本作は、好奇心旺盛で、卓越した知識や技術を持ちながら、それぞれ異なる形で人間関係に苦手意識を抱く3人をポップに描きつつ、その根底では「無理にわかりあわなくてもいい」という静かなメッセージを伝えていたように思う。

例えば、基山の一人暮らし決意に見られるように、家族の問題を全て背負わずとも、各々が自立することで互いを支え合う道もある。西条が父親のことで行き詰まった時には、安達がそっとヒントをくれた。吉良と馬場園市長(ウエンツ瑛士)の関係性の変化もそうだ。無理に分かり合えなくても、ありのままの自分でいても、誰かがほんの少し寄り添ってくれる。そんなゆるっとした安心感が、本作には終始漂っていたように思う。

そしてそれは、本作を作り上げた演者やスタッフの中にも流れていた空気なのかもしれない。クランクアップを迎えた松岡茉優は「この現場の一番好きなところは、会社で言うところの上司部下にあたる人たちが、その垣根を越えてフラットに接しているところでした。各部が各部に敬意を持っているから、学校のような青春感が保たれていたのかなと思います」とコメントを残していた。

互いに敬意を持ちつつも、飾らずに接するという姿勢。それこそが、“ギーク”な3人が教えてくれた、人間関係をほんの少し豊かにする秘訣なのだろう。井戸端会議とまでは言わずとも、ちょっとした雑談ができる誰かがいる日常。そんな自分の周りにある小さな幸せに、改めて気付かされた気がした。
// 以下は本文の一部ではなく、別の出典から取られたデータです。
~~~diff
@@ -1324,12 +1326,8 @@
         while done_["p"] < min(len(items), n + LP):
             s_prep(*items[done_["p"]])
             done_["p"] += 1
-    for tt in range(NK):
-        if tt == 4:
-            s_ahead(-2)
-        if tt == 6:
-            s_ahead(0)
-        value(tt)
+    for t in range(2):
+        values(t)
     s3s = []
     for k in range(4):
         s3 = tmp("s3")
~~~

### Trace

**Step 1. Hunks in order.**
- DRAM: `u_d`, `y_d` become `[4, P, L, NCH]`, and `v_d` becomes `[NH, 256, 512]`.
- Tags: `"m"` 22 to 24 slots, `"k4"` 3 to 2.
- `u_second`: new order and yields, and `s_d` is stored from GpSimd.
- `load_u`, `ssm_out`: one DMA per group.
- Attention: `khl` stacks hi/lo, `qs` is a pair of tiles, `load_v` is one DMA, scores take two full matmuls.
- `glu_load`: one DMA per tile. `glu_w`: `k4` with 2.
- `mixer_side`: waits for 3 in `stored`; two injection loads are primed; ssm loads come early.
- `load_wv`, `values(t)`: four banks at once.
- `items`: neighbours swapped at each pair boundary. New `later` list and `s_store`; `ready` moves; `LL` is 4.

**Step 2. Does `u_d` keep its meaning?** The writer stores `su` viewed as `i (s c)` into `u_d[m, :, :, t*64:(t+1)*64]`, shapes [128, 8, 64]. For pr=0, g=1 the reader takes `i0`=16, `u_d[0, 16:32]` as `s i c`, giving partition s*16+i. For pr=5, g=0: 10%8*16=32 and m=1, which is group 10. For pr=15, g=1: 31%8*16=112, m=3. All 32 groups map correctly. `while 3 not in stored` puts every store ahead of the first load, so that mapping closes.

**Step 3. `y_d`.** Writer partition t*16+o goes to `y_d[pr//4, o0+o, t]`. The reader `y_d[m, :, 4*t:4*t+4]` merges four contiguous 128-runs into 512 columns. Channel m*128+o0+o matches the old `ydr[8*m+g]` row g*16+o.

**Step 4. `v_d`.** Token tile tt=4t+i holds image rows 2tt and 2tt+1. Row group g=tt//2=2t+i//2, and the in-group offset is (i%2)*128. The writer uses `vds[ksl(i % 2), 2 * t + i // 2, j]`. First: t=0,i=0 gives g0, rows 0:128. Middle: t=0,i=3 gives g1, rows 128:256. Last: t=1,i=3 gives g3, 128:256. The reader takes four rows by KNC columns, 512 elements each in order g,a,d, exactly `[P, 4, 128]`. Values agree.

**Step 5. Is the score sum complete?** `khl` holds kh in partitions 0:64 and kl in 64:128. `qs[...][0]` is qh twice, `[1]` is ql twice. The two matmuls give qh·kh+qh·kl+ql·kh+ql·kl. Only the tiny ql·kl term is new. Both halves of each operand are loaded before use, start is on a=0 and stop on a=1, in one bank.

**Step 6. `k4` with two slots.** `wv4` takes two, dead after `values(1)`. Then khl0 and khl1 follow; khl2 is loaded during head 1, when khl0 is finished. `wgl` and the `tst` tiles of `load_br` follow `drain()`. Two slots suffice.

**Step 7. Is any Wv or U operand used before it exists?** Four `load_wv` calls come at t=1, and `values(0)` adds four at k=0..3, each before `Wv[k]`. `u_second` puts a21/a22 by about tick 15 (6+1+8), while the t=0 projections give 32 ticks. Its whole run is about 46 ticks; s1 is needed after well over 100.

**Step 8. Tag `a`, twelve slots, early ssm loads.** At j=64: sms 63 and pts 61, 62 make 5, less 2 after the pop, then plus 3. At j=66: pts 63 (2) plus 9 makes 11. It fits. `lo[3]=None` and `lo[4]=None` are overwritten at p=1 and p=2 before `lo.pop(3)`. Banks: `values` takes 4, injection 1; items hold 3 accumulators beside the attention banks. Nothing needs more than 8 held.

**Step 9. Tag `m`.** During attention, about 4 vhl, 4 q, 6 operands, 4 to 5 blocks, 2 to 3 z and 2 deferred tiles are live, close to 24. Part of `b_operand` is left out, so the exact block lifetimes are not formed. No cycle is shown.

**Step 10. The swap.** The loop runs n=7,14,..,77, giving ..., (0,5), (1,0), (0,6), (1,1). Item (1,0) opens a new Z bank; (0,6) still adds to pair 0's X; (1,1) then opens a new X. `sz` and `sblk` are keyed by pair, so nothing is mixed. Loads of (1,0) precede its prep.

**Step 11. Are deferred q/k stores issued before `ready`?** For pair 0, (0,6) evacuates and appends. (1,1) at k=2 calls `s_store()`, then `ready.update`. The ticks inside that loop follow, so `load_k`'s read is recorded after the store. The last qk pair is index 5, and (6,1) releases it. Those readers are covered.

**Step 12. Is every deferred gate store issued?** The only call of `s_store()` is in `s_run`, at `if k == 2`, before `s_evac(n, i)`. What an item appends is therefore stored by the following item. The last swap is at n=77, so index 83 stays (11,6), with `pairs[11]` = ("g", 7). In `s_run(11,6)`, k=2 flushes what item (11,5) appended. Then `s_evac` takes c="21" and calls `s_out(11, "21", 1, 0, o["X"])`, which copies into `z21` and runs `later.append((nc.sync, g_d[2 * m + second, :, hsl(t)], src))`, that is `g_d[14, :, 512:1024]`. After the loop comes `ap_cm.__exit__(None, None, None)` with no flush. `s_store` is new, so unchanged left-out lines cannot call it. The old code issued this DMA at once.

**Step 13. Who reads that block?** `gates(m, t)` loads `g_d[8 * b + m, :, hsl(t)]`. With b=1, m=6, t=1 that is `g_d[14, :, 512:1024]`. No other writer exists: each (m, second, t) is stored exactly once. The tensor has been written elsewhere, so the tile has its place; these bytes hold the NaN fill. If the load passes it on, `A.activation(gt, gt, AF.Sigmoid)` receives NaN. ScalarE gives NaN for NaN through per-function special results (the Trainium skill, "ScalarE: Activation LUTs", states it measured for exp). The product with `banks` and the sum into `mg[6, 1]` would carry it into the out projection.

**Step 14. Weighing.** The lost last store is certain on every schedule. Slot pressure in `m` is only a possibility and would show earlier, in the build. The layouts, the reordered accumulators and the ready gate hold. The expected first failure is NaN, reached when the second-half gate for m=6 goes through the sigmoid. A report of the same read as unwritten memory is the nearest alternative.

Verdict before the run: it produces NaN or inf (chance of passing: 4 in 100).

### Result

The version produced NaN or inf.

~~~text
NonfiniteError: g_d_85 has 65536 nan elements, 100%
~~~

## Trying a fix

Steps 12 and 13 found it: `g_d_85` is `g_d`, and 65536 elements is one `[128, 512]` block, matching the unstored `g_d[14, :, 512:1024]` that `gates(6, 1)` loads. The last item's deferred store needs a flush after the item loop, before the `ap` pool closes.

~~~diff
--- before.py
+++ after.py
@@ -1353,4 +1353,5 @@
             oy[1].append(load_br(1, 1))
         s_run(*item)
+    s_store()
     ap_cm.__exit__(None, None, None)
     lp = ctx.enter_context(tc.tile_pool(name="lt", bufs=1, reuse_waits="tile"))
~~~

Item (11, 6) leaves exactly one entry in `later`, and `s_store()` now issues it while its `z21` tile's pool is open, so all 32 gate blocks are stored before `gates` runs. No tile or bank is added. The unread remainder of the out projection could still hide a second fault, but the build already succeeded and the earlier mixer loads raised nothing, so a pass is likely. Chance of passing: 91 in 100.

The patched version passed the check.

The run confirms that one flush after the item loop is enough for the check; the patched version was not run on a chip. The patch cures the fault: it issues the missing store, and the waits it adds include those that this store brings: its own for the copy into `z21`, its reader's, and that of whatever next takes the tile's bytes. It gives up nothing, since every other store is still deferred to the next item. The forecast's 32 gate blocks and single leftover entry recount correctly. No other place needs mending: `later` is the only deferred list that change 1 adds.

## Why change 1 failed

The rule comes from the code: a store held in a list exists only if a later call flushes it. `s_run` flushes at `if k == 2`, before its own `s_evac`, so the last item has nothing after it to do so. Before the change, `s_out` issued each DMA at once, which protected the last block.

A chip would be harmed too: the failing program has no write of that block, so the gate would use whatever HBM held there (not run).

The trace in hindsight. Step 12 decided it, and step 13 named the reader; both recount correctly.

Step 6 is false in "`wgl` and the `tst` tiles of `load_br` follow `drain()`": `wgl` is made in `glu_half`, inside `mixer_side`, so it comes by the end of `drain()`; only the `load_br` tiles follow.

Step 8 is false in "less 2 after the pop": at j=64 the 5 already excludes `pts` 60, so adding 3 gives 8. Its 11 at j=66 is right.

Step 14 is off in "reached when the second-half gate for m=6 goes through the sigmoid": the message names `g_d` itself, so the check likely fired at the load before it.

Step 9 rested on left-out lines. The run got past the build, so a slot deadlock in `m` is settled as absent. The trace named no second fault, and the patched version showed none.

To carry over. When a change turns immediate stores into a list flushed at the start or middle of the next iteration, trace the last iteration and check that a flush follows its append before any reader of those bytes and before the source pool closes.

『ギークス~警察署の変人たち~』は、その独特の世界観と温かい人間ドラマで、多くの視聴者に愛された作品となった。最終回を迎え、3人のこれからが楽しみになる一方で、寂しさも感じさせる。しかし、彼らの物語は、私たちの心に深く刻まれ、これからも温かい思い出として残り続けることだろう。